Unit Planning - What Matters

Unit Planning - What Matters

I think the most important element of the unit plan is the big idea, right?  What’s the Big Idea? In math, it means a function that is squared.  In the real world, it means something that is represented by a parabolic shape, whether that’s the projectile of an object or maximizing or minimizing something like an area or finances.  Each lesson needs to be a building block that supports the big idea, creating connections to applications and various forms of representations.  Within the study of quadratics, students are learning mathematical vocabulary, such as vertex, domain and range.  They learn how these mathematical elements relate to the situations that they represent, and by understanding those parameters, they can then develop values that are realistic to the presented situation.  When determining the optimal price for a product, the range of prices must be inline. For example, if determining the optimal price for a song download, no one’s going to pay $100 for a song.  That $100 may be appropriate for the cost of shoes though.  This sort of reasoning is what requires students to be critical thinkers.  It is also an opportunity for teachers to make connections with student’s lives, when choosing a particular scenario to study. 
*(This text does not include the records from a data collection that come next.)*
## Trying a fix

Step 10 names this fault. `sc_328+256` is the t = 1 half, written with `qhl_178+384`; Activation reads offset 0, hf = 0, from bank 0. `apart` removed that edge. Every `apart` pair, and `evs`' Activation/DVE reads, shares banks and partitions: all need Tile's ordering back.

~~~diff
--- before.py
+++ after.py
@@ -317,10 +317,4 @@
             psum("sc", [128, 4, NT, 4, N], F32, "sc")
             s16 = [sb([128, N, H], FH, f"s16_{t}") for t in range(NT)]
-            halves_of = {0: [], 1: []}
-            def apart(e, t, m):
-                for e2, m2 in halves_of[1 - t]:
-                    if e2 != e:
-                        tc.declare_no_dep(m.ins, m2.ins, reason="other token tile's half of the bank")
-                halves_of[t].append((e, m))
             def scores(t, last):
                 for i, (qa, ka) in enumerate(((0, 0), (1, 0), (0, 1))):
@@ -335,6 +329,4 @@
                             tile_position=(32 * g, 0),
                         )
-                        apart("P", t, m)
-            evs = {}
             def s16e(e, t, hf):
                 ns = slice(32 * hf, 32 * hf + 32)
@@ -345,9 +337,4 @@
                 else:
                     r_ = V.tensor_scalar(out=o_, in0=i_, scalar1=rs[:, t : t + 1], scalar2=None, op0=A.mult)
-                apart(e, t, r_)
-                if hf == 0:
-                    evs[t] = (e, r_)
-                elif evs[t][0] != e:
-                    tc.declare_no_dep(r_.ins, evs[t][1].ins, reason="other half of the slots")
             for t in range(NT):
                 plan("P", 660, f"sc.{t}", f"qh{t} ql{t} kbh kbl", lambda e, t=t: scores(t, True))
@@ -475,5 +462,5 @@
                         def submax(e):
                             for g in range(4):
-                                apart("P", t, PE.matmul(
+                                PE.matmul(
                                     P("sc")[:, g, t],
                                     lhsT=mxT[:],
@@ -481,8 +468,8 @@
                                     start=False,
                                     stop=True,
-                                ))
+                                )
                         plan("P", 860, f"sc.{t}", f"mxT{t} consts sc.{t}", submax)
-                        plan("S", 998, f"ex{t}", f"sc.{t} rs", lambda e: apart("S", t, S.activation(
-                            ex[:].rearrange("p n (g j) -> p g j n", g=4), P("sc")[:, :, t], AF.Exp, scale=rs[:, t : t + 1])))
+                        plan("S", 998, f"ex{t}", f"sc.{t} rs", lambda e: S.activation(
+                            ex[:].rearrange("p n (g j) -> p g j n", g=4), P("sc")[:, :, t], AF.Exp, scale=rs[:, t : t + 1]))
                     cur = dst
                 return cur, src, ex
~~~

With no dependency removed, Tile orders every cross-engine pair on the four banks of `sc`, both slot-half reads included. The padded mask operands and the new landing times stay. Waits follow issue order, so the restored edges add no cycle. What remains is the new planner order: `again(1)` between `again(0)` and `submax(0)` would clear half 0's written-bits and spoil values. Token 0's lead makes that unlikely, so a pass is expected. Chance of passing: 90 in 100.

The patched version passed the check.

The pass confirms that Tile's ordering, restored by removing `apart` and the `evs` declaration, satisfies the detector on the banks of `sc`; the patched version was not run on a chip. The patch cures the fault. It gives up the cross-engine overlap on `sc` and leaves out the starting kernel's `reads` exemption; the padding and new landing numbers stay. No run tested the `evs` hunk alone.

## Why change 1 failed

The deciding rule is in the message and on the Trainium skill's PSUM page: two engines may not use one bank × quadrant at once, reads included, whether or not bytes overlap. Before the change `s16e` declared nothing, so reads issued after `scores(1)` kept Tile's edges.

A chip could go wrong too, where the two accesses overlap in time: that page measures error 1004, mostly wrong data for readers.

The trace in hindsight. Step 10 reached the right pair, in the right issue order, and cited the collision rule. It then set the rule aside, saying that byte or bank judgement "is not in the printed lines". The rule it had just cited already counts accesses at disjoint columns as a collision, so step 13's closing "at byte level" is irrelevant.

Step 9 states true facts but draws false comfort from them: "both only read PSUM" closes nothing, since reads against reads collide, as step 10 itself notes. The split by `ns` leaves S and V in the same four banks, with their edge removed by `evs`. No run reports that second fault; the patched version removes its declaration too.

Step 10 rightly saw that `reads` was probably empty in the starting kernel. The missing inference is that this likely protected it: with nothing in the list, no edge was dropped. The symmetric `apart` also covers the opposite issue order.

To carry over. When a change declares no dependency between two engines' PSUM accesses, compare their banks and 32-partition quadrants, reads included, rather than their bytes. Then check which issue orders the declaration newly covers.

What’s great about this unit is that it brings together learning from previous math lessons, both in this school year and previous ones.  Students have to remember the distributive property.  They have to remember multiplication pairs.  Having strong skills in these areas will prove useful as students develop new skills in working with quadratics.  Homework problems present these ideas in a variety of ways, including seeing patterns of squares in series, formatting graphics in quadrants so that students can see how multiplying and adding the same pairs result in a trinomial form, presenting factored form and quadratic form, etc.  In my student teaching experience in middle school, I saw that students struggled with their math facts.  With quadratics, those same struggles with be present.  My CT and I have discussed creating a large multiplication chart for the classroom, so that students can be reminded of not just pairs that work within quadratics, but also the results of common x2, such as 22 = 4, 32 = 9, 42 = 16, 52 = 25, 62 = 36, 72 = 49, etc.
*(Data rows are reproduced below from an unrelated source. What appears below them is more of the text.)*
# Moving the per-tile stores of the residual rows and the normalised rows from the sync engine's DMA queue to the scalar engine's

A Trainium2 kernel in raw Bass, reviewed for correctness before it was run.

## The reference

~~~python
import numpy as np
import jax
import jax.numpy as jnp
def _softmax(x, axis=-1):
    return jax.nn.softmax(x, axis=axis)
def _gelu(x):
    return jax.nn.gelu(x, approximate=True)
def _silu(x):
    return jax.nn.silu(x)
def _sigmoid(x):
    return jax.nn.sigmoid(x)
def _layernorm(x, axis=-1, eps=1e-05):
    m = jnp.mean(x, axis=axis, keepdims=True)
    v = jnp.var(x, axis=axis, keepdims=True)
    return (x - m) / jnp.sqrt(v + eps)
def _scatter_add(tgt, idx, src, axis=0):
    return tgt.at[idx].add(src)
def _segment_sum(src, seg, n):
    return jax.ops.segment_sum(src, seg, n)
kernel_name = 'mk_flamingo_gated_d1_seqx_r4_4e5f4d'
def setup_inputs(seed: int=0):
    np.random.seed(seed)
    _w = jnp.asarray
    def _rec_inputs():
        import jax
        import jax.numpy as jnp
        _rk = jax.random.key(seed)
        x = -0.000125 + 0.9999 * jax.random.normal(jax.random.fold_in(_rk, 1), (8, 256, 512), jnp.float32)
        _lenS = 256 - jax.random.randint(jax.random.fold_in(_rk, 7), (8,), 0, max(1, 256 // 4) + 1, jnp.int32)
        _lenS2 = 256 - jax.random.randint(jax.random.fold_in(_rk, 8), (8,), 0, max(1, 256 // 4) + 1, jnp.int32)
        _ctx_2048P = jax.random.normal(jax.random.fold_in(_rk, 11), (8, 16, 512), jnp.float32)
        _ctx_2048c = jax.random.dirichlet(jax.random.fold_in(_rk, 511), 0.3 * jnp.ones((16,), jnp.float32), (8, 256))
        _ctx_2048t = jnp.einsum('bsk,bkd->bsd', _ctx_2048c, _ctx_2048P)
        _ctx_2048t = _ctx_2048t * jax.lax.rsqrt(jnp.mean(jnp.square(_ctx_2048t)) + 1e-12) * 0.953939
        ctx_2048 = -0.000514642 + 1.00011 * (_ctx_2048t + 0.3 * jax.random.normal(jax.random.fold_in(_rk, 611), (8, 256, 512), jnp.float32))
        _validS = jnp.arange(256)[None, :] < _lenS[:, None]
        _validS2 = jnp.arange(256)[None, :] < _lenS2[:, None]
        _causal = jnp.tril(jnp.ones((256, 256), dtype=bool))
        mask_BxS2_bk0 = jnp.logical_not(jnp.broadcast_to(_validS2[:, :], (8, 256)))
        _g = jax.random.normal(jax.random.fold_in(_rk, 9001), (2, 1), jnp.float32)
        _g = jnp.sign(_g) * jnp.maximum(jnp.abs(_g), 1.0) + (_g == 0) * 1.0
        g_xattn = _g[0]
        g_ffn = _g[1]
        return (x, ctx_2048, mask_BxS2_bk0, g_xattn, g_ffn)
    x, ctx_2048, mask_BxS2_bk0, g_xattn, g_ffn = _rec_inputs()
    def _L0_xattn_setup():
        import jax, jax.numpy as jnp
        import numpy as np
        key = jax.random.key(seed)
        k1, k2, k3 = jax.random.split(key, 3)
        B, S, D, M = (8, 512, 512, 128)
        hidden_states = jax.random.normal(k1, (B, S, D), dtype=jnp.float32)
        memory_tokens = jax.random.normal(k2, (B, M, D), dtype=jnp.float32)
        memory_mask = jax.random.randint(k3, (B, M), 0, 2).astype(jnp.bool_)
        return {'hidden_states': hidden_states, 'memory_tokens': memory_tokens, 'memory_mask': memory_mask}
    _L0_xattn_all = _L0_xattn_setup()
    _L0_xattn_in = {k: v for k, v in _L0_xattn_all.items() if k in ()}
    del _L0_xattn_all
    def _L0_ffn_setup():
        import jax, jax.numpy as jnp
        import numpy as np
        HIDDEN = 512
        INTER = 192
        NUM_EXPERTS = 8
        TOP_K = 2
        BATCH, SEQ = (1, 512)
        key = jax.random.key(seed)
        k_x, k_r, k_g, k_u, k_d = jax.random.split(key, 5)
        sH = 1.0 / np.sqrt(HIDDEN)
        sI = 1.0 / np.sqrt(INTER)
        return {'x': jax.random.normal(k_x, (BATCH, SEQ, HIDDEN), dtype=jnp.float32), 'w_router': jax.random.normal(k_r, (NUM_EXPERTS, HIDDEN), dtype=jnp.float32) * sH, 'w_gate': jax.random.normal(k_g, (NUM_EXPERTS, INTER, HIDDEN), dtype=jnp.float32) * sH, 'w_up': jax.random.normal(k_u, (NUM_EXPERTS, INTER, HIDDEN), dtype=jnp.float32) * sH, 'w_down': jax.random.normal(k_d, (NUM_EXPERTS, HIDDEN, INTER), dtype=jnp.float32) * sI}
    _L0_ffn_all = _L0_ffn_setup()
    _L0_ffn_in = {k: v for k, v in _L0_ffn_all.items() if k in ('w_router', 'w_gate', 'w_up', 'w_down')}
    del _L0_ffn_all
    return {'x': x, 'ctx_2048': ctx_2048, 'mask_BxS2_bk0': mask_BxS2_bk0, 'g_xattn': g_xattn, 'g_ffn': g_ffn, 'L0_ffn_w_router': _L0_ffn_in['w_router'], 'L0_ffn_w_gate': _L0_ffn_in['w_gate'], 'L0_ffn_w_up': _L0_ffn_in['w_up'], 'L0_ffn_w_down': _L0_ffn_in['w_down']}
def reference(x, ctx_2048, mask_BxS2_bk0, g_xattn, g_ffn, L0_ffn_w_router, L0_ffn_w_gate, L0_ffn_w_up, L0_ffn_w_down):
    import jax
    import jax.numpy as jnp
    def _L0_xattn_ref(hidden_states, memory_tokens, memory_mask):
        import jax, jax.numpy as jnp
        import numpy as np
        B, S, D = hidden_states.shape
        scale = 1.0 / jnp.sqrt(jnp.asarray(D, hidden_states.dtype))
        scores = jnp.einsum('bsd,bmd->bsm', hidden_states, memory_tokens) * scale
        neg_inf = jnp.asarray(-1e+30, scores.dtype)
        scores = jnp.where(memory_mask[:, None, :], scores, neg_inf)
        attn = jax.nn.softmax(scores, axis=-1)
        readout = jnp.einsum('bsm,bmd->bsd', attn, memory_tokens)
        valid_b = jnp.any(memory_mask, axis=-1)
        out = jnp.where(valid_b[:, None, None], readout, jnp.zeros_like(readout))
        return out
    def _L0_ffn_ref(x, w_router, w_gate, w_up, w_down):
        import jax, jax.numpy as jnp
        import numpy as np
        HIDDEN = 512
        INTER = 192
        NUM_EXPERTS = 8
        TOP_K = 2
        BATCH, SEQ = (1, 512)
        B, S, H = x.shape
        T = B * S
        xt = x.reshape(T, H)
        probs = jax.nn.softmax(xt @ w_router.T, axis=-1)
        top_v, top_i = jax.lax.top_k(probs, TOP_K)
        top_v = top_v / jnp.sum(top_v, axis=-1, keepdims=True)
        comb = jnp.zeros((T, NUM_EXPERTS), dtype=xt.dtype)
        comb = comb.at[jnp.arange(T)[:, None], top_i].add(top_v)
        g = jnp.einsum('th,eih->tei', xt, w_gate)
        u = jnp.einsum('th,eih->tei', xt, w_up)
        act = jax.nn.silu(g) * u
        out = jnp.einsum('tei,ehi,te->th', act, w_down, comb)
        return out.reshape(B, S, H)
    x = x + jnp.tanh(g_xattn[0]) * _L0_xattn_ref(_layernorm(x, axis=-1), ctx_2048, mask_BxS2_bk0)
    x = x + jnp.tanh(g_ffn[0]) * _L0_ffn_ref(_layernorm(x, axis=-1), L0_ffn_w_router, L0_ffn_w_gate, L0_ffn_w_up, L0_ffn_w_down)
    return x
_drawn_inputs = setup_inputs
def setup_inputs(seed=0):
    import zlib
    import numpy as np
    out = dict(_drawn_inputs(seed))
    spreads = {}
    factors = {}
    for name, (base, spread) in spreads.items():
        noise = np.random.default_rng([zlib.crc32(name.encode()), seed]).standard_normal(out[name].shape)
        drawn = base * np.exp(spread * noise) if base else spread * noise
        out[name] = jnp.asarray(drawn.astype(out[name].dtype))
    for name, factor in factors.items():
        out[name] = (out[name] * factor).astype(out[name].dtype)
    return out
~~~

I noticed in comparing the unit goals / learning targets with the Hess matrix, that most (57%) of the goals fell into the lower third of the matrix.  Perhaps that is typical of all units?  Connecting specific unit goals to my student’s Context for Learning may be more challenging, but certainly connecting the real-world situations that these quadratics equations and expressions represent can be more readily achieved in each lesson within the unit.  My students are interested in social media, their friends, sports, shoes, cars, Starbucks, acrylic nails, music, movies, etc.  Making connections to those areas of interest, may grab their attention and motivate them to understand the underlying math, more fruitfully than a more arbitrary scenario.